A proven rule of thumb is the 3-to-1 ratio: three no-ask touches — a thank-you, an impact update, an invitation — for every appeal. With four to six contacts a year, that means one or two asks. The exact number matters less than the order: gratitude always comes first, and nobody should ever receive only appeals from you.
What donor data should a small nonprofit track?
The minimum: last gift with date and amount, the personal connection to the cause, the next planned touchpoint, and explicit preferences or hard limits. Skip everything you don't need — every extra piece of sensitive information increases your responsibility under privacy law. Eight well-kept columns beat forty half-maintained ones in every respect.
Is a spreadsheet even compliant for donor data?

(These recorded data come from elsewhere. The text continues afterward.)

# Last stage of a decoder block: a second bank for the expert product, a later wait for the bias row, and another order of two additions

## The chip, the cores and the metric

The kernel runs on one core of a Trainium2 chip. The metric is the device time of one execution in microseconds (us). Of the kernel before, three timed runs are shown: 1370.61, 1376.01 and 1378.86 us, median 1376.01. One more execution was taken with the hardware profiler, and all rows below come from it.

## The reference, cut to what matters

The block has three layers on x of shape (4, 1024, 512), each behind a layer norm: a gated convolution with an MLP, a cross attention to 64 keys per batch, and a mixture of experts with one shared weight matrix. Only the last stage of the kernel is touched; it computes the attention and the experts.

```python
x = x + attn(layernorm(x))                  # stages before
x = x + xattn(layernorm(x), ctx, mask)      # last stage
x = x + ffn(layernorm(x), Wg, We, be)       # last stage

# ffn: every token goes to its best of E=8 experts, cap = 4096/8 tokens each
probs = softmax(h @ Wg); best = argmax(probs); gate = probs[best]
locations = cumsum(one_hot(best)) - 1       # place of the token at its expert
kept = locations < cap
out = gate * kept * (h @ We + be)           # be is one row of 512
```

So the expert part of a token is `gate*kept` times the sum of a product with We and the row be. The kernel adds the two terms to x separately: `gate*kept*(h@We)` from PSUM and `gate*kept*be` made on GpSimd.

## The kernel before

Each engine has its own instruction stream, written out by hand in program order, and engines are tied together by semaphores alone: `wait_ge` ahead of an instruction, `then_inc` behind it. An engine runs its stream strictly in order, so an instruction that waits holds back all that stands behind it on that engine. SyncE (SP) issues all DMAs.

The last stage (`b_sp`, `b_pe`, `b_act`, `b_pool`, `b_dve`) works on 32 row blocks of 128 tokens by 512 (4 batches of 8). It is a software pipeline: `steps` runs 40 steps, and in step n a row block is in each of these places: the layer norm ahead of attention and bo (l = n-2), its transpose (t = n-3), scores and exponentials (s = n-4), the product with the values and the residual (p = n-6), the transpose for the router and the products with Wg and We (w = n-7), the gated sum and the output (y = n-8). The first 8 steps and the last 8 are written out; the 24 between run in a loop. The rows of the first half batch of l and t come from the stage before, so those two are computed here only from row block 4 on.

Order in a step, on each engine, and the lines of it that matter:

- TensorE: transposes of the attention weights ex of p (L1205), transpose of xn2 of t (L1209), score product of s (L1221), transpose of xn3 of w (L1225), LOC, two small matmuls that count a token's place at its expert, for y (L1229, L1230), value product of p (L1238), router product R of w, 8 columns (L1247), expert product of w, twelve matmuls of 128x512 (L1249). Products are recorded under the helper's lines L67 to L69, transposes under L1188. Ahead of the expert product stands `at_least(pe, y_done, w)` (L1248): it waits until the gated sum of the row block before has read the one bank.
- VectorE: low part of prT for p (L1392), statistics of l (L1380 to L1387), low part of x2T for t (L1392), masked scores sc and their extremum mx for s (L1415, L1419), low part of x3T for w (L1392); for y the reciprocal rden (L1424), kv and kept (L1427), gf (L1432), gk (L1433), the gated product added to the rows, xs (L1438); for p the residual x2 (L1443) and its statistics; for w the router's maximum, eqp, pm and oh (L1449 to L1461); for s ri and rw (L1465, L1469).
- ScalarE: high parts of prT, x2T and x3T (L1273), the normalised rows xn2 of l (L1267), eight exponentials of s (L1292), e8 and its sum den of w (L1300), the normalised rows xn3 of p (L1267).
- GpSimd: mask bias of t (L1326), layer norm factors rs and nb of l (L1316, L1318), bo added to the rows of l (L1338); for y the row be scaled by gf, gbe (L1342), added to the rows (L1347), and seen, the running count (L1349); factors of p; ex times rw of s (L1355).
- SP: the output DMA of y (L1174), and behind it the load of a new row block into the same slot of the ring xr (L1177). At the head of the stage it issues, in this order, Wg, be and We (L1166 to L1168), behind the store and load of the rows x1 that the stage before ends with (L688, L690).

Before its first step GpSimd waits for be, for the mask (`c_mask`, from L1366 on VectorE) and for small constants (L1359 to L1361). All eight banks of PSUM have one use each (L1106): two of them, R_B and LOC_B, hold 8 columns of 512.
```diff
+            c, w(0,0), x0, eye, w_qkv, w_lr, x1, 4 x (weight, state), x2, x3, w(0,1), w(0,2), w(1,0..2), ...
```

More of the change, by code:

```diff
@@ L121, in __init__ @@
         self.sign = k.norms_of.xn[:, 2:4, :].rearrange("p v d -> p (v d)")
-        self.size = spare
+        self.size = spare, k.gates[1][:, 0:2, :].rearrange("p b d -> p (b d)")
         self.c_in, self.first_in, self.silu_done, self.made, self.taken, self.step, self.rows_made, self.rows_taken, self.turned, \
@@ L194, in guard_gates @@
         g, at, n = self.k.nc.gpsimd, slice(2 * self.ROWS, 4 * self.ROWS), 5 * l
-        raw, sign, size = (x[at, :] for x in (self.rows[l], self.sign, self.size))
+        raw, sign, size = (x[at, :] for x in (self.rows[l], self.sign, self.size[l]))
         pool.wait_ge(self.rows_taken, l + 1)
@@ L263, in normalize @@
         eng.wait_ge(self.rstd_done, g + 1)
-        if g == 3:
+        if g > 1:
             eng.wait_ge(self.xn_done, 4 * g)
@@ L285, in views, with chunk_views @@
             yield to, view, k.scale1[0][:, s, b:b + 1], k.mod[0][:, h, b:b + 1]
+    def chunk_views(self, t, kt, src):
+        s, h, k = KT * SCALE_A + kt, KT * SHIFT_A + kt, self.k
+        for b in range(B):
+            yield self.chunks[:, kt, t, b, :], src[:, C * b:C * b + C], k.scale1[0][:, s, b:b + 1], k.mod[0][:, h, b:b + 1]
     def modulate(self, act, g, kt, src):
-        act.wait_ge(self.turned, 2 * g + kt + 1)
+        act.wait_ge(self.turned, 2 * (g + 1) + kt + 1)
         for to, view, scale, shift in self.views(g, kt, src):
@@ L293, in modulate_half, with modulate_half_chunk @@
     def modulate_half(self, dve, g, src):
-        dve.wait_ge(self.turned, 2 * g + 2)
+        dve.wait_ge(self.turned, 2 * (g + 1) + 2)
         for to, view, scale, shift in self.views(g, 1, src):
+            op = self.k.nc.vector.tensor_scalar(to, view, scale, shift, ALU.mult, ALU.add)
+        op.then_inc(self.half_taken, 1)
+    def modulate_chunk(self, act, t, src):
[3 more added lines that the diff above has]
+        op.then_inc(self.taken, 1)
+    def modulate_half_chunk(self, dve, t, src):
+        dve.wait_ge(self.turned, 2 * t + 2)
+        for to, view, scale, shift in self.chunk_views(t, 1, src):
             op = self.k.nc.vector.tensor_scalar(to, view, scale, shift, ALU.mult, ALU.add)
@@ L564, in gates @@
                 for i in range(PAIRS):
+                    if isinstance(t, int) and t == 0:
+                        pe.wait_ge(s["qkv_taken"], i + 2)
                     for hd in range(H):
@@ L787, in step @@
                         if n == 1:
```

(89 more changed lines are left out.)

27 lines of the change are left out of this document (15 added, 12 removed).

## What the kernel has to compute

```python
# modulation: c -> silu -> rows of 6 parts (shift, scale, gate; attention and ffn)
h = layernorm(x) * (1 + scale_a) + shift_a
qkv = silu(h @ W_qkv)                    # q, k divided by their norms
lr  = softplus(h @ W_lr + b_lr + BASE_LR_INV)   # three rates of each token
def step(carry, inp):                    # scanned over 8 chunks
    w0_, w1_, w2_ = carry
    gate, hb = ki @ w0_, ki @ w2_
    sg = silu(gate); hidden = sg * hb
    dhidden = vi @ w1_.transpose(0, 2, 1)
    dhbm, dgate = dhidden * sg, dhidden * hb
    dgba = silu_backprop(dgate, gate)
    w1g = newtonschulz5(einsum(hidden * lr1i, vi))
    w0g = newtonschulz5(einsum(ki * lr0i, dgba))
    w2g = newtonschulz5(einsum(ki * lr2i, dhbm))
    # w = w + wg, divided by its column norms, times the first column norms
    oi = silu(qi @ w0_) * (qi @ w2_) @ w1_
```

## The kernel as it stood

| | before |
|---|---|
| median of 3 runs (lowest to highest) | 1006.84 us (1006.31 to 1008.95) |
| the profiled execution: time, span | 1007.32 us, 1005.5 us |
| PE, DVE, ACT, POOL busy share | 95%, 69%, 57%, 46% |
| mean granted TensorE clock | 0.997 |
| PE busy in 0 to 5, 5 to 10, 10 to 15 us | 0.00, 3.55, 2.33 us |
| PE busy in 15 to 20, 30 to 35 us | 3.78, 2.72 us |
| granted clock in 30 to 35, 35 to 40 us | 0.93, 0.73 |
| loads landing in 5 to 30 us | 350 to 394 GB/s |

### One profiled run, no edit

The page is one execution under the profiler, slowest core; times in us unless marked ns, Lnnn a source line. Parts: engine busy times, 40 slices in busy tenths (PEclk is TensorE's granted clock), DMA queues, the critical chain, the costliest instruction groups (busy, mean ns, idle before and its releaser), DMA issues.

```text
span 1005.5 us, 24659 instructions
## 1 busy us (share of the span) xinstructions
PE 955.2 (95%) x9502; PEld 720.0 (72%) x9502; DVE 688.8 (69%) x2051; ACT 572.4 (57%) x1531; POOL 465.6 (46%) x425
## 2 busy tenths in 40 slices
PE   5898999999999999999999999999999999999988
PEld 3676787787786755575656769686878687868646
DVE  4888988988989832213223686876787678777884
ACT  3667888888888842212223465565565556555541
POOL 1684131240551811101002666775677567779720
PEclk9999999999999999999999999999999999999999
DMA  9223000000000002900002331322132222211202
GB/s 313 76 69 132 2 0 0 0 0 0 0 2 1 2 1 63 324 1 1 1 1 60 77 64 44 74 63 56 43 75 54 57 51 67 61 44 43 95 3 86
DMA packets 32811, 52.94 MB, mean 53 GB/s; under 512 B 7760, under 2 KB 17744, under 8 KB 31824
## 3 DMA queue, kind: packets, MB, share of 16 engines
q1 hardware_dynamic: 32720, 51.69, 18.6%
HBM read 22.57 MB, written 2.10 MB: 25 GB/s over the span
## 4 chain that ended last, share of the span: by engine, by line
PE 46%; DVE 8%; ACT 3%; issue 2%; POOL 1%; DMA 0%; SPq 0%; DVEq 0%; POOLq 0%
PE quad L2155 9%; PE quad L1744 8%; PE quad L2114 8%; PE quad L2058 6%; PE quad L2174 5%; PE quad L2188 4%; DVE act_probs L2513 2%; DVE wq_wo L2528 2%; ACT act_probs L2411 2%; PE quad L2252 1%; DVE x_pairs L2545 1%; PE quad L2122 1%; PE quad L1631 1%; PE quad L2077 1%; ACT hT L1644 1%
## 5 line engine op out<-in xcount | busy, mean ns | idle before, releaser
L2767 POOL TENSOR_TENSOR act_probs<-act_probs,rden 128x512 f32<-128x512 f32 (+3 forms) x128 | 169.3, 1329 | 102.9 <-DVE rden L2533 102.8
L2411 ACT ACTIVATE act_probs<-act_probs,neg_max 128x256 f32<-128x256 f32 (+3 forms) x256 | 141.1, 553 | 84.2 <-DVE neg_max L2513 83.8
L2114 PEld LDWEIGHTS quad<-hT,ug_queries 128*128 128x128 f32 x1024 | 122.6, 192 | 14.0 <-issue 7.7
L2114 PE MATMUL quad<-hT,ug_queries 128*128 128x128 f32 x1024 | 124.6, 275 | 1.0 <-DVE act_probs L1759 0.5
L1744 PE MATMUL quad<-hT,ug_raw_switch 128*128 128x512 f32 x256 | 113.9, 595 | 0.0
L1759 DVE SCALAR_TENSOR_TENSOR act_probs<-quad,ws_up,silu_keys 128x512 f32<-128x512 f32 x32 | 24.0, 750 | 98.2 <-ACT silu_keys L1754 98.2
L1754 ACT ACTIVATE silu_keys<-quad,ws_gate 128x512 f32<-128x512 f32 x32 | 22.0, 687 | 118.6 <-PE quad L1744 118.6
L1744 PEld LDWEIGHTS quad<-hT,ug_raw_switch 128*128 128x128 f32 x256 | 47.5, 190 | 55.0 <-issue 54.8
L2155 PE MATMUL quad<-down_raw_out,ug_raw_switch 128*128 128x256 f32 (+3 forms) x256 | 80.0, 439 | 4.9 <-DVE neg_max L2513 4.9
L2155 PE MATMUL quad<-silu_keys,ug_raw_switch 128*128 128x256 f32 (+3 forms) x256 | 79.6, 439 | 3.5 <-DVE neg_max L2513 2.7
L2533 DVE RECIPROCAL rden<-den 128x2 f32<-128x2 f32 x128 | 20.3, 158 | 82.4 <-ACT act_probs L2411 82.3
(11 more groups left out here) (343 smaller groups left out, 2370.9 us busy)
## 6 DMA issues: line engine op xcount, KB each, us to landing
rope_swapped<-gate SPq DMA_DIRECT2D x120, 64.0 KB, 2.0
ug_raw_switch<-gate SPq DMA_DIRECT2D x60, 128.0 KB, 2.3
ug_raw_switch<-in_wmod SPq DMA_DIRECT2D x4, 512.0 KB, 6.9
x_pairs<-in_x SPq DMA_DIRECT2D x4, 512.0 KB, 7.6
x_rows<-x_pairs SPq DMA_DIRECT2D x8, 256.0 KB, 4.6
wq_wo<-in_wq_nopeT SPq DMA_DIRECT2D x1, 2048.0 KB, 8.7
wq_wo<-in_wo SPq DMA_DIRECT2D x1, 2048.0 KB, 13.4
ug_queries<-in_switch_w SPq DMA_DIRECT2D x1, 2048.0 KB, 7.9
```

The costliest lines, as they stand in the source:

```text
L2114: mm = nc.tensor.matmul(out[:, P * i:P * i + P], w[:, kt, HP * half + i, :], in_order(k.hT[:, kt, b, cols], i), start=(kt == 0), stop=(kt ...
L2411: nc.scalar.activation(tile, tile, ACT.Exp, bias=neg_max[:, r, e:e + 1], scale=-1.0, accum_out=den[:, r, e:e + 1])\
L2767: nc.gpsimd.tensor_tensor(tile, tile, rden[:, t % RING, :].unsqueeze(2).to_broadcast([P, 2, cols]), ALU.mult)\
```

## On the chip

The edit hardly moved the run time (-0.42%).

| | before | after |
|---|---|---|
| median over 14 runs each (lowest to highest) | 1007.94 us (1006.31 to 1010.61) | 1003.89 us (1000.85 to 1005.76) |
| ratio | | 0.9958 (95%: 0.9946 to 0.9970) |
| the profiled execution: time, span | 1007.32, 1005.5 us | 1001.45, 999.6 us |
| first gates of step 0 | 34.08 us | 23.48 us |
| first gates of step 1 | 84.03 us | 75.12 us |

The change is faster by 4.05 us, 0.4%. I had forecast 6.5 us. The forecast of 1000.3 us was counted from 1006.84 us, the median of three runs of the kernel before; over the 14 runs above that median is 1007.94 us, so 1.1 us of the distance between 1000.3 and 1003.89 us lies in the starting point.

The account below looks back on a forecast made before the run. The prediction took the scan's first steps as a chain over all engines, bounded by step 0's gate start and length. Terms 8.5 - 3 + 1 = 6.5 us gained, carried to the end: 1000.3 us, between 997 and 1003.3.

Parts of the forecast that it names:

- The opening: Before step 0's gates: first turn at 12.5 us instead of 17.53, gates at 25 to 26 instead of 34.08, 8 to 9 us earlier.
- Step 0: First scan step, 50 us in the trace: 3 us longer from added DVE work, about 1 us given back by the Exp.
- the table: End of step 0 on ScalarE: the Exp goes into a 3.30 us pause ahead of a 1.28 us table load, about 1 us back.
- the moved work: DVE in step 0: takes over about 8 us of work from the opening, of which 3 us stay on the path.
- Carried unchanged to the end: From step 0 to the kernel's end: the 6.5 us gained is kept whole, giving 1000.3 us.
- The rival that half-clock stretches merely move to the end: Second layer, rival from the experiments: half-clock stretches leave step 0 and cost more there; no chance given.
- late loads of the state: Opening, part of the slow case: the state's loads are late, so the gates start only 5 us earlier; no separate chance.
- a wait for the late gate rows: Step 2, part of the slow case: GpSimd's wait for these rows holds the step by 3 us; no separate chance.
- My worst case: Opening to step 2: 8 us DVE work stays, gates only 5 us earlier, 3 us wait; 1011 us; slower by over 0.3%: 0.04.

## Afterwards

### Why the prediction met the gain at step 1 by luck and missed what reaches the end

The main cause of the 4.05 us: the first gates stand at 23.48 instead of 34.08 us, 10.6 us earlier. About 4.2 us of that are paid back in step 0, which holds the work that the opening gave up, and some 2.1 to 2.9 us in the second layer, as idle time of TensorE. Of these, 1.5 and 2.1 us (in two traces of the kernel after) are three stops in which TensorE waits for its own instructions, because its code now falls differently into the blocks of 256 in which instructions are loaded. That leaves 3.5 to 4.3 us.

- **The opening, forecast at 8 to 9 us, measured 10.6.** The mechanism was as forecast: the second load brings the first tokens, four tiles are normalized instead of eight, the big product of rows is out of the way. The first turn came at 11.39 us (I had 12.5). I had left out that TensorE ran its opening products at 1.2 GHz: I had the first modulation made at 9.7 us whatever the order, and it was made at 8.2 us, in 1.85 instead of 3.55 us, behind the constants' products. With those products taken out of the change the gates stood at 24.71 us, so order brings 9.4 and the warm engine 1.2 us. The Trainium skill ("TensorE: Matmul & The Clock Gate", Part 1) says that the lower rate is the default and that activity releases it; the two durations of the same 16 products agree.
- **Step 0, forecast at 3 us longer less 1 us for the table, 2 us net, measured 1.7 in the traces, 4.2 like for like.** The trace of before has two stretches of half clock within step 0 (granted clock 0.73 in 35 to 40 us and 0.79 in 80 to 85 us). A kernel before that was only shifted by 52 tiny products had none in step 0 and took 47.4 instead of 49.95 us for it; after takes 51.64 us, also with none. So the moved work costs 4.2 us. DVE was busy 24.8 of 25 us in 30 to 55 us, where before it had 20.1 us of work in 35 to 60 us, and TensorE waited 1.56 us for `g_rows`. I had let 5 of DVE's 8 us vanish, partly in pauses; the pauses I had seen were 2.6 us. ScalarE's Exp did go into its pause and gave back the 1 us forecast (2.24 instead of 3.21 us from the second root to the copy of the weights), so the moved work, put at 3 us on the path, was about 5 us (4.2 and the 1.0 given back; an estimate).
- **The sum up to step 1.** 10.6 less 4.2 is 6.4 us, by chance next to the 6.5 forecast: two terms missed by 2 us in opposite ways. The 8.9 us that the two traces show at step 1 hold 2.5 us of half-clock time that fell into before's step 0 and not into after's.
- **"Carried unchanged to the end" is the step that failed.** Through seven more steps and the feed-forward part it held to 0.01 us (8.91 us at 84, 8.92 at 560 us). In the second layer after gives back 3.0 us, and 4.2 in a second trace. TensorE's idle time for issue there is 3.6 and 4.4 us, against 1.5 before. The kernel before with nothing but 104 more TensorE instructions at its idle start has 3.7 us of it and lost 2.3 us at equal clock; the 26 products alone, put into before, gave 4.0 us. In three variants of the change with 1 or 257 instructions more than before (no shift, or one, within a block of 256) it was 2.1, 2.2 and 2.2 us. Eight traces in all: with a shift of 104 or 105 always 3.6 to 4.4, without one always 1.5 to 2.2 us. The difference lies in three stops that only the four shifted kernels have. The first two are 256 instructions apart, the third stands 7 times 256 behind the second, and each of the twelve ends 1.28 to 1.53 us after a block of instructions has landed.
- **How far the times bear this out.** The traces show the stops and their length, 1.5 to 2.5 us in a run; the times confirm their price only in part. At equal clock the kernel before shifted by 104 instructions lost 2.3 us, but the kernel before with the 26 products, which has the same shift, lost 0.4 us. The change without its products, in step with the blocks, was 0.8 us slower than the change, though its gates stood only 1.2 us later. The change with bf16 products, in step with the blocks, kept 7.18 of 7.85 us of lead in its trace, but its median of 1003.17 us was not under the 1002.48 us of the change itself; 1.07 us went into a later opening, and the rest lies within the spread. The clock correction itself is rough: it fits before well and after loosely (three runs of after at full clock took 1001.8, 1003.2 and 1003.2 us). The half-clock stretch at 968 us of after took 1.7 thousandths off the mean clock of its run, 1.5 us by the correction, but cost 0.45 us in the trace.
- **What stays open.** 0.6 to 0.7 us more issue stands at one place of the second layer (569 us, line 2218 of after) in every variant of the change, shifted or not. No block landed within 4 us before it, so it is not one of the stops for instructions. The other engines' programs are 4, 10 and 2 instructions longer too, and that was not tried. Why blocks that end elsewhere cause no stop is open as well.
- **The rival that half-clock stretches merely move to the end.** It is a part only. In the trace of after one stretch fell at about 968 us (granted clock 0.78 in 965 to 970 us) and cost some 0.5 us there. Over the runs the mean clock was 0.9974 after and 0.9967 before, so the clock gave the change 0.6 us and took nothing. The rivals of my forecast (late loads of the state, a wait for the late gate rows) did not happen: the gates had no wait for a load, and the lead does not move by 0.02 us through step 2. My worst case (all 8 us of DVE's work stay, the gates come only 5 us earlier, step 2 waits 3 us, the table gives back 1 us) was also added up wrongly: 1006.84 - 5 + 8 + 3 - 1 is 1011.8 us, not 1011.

It can be — what matters is access and content, not the file format. It gets risky when sensitive notes sit in a cloud sheet that many people can open and nobody ever prunes. Limit access to those who need it, delete data of lapsed donors who ask, and keep the most delicate notes local rather than shared.
How is this different from fundraising software?
Fundraising platforms bundle donation forms, receipts, mail merges, and reporting — worthwhile from a few hundred active donors upward. Below that, they mostly generate maintenance and cost. This tracker covers the core everything else depends on: who gives, why, and when you'll be in touch next. If the organization grows, the CSV simply comes along.